Подобной наглости и обиды Тимоха никак не ожидал. Руки у него дрогнули, и мешок бухнул на землю. В нем что-то хрустнуло. Тимоха сначала, сгоряча, кинулся за Ленькой, но, пробежав несколько, круто вернулся назад, к мешку. Заглянул в него и взвыл от бессилия и злости, тряся кулаками:
— Убью, гад! Теперя — убью! Теперя на всю жизнь!..
Ленька больше не оглядывался, мчался к дому. На всякий случай он заглянул к Шумиловым. Первой, кого он увидел, была Варька. Она сидела на чурбаке возле крылечка и чистила картошку. Ленька поздоровался небрежно, спросил:
— Митрий дома?
Варька мотнула тугими длинными косками.
— Нету.— И произнесла, понизив голос:—Ой, Лень, что нынче у нас было!..
— Что такое?
— Ой, страсти!.. Под утро случилось. Уже светать стало, во дворе вдруг как завизжит кто-то. Два раза. А Мити-то нет!.. Мы с маманей было совсем померли... Едва солнца дождались...

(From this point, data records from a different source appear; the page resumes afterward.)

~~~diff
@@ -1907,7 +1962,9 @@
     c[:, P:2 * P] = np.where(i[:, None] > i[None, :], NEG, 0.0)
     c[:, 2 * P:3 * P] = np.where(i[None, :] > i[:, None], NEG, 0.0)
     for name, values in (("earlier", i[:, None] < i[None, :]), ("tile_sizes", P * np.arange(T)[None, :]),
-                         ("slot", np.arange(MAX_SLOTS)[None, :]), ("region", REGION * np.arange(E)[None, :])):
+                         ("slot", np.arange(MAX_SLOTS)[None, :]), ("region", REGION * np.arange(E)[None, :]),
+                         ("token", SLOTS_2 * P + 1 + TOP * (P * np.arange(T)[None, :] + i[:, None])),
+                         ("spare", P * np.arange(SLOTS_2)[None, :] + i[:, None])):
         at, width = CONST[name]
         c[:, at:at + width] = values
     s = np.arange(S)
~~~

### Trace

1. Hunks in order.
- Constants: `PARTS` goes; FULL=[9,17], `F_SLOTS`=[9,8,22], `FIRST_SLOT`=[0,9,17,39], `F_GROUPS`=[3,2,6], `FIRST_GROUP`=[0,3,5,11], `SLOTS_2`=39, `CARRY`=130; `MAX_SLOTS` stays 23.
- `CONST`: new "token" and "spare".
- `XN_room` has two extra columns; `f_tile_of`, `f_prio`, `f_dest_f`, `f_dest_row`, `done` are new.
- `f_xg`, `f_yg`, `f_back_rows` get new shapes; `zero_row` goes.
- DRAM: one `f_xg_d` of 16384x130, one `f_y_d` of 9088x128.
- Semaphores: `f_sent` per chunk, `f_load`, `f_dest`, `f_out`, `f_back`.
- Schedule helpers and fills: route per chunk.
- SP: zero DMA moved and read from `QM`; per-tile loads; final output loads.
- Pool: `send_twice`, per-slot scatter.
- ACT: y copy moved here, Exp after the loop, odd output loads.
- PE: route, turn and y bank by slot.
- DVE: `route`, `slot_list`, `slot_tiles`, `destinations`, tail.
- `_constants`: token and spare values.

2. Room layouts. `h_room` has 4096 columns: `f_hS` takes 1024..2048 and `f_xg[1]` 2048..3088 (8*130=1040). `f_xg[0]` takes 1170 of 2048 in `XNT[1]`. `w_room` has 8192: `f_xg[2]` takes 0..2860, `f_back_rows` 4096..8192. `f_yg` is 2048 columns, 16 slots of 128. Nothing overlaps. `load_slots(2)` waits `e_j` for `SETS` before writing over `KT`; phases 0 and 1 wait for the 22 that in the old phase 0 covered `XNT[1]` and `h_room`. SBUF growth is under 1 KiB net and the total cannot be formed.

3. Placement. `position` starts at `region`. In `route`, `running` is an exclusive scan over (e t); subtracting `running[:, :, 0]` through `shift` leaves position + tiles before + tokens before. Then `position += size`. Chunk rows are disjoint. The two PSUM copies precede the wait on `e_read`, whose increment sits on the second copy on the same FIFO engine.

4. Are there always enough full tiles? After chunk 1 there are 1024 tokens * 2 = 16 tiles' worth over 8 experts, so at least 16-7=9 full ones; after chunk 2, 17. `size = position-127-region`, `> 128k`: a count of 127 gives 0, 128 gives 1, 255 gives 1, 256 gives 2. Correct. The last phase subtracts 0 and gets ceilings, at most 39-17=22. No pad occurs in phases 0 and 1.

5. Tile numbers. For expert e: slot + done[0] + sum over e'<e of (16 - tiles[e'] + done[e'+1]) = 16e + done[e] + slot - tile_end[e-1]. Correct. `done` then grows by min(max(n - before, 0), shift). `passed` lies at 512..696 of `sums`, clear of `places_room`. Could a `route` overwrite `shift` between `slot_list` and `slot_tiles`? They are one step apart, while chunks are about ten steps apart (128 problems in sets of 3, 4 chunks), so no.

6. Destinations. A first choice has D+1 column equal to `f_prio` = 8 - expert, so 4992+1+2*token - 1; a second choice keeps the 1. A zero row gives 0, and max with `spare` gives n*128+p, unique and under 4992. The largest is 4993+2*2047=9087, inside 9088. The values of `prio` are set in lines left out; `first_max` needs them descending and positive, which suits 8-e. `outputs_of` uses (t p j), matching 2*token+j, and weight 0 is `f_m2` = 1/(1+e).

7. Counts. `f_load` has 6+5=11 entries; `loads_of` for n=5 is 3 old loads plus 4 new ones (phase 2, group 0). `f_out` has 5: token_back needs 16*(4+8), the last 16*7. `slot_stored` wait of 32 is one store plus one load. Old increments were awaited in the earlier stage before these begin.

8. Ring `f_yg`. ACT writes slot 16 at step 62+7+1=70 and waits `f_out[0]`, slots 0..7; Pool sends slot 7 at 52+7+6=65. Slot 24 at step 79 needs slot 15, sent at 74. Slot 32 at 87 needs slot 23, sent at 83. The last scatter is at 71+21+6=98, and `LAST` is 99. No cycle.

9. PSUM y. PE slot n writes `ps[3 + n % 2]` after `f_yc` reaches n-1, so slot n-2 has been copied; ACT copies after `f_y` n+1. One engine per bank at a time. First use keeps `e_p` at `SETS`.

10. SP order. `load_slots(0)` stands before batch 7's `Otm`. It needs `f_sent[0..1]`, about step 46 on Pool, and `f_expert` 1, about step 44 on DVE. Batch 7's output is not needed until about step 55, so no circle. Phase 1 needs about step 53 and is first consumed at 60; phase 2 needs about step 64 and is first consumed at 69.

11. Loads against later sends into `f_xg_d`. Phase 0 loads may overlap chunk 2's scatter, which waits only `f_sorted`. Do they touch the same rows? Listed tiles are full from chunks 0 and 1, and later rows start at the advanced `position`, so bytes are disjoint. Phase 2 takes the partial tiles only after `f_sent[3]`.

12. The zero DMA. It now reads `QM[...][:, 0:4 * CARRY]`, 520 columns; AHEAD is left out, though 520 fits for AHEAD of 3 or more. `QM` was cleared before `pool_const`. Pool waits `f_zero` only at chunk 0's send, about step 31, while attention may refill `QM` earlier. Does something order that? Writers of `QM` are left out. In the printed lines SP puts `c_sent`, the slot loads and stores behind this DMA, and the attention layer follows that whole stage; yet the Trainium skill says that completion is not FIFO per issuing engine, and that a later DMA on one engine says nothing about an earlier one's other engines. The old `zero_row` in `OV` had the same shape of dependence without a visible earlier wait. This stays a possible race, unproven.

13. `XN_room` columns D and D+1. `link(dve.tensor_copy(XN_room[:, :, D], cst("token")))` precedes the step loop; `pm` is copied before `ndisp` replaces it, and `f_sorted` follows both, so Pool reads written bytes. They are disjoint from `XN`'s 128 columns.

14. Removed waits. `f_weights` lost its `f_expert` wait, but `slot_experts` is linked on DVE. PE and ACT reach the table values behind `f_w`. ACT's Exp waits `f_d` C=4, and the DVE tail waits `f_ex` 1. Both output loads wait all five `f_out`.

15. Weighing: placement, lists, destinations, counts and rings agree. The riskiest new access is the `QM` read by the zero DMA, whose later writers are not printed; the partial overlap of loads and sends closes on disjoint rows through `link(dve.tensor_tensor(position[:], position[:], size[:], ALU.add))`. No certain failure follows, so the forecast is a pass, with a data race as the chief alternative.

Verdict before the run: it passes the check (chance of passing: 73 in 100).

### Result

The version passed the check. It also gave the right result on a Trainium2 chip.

Ленька смущенно отвел глаза, бросил хмурясь:
— Кошки, должно, орали. Они такие...
Варька перебила торопливо:
— Не-е, какие там кошки!.. Визжал кто-то, будто ему кишки вынали. Ажно душа стыла. Может, нечистая сила когось сцапала, а?
— Ерунда,— сказал Ленька, боясь глянуть на Варьку.— Нету никакой нечистой силы... И Лыков мне про то говорил нынче... То ись вчерась... Может, зашибся кто-то.— И чтобы переменить разговор, спросил настойчиво: — Мне Митрия надо. Разговор есть. Когда он будет, Варь?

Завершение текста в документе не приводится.